California prohibits employers from relying exclusively on prior salary to justify pay decisions — a variable that some argue is tainted by historical bias.

Massachusetts has gone one step further to completely ban employers from seeking applicant pay history.

EVALUATE PAY PRACTICES

Given these developments, it is more critical than ever for employers to prospectively examine their pay practices. This includes evaluating existing policies and procedures to ensure adequate documentation of compensation philosophy and the factors used in pay decisions, both company-wide and by individual.

These records will be key to defending pay claims, particularly those made contemporaneous to the challenged decisions.

Employers contemplating a public pay-equity disclosure, whether voluntary or due to external pressure, should consider conducting a nationwide analysis to determine if the company has an overall "wage gap." How to do this varies depending upon the legitimate factors that are relevant to each employer in setting compensation.

Although the standards are not very clear now, employers should expect that they will later have to explain how they achieved the end result.

Federal contractors and ­employers subject to EEO-1 disclosure ­requirements should consider an analysis based on establishment to determine what the employer's response will be in the event the Equal Employment Opportunity Commission or Office of Federal Contract Compliance Programs focuses on a particular location based on data submitted through the EEO-1 report.

Given the breadth of the EEO-1 job categories, employers should not make pay adjustments based solely on the results of this general analysis.

If disparities are discovered, employers should dig deeper to determine if they can be explained by nondiscriminatory factors.

California, Maryland, Massachusetts and New York employers should conduct state-based analyses that consider state equal pay law particularities.

Employers should also consider analyses of non-U.S. locations, particularly in the U.K., where certain pay disclosures will be required.

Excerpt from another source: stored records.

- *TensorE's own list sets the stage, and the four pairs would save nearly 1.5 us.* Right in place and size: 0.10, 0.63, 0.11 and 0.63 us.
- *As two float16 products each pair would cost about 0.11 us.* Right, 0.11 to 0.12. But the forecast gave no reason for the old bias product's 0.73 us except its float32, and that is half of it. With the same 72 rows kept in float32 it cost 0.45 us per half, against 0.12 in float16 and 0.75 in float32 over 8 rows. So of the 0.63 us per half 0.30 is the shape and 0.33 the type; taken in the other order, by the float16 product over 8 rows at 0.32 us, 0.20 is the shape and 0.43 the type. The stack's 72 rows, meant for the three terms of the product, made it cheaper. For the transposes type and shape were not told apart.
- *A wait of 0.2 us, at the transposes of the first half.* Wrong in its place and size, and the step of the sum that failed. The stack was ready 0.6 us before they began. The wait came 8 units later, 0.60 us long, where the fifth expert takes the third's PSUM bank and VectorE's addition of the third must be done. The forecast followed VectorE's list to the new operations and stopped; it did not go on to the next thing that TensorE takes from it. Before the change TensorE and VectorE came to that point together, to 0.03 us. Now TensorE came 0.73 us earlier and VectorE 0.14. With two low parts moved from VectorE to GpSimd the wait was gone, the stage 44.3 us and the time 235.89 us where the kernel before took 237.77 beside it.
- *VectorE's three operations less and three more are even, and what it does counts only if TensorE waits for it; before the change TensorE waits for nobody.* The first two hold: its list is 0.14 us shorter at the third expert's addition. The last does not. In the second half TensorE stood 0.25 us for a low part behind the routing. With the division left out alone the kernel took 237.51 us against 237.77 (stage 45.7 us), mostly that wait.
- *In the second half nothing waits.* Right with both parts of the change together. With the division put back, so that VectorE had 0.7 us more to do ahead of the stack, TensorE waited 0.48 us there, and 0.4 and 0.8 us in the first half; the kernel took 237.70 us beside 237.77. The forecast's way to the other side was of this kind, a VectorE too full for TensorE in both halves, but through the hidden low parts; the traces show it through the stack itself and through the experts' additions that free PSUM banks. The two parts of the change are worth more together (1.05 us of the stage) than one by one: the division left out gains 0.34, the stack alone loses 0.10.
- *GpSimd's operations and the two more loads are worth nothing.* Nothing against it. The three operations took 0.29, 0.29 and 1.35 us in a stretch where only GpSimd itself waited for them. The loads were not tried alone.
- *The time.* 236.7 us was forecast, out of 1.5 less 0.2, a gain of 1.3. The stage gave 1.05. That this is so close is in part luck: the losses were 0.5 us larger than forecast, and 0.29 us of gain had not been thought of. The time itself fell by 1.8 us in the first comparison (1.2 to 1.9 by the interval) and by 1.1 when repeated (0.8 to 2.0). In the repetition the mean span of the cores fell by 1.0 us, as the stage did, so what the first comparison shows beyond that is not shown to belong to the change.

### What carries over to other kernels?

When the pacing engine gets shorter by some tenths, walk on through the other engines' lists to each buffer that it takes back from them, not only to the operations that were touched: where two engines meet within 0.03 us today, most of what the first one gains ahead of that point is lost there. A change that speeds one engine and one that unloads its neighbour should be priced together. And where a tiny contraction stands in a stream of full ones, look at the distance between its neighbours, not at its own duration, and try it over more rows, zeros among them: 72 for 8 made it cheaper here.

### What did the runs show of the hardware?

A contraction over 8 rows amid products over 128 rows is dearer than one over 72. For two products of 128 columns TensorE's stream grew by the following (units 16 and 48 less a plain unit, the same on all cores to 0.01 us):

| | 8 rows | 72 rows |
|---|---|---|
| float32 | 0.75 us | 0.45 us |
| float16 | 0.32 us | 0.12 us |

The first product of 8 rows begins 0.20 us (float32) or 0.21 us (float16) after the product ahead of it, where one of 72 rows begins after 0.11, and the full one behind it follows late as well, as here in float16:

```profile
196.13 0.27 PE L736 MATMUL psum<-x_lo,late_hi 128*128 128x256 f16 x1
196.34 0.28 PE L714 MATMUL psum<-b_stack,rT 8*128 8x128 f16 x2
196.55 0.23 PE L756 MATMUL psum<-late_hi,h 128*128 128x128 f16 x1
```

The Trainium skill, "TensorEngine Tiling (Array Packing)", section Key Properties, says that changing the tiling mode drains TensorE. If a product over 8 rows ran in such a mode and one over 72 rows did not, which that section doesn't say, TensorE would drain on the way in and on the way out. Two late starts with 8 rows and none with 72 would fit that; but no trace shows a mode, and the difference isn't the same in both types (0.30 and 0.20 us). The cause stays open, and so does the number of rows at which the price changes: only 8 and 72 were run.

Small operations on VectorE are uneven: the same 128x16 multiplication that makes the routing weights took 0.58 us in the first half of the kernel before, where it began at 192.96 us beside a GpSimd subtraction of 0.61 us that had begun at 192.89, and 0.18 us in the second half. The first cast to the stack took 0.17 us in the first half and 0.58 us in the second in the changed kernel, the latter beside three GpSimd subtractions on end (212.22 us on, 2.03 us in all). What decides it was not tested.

In conducting these analyses, it is important to ensure that the right data is analyzed. A proper analysis involves carefully identifying the proper comparator pools, as well as any legitimate factors that may explain pay disparities.

Legal counsel should direct these analyses to establish appropriate privilege over the analyses and any related communications. Counsel may also engage statistical experts, where appropriate, to address more nuanced issues.

Pay decisions are often highly individualized, and careful evaluation of the results of any analyses is crucial for understanding and mitigating potential risk for future pay claims in this uncharted territory.

California-based Orrick, Herrington & Sutcliffe partners Lauri Damrell and Jessica Perry specialize in employment law. Damrell serves on a state commission on the status of women and girls. Perry is deputy leader of the firm’s litigation practice.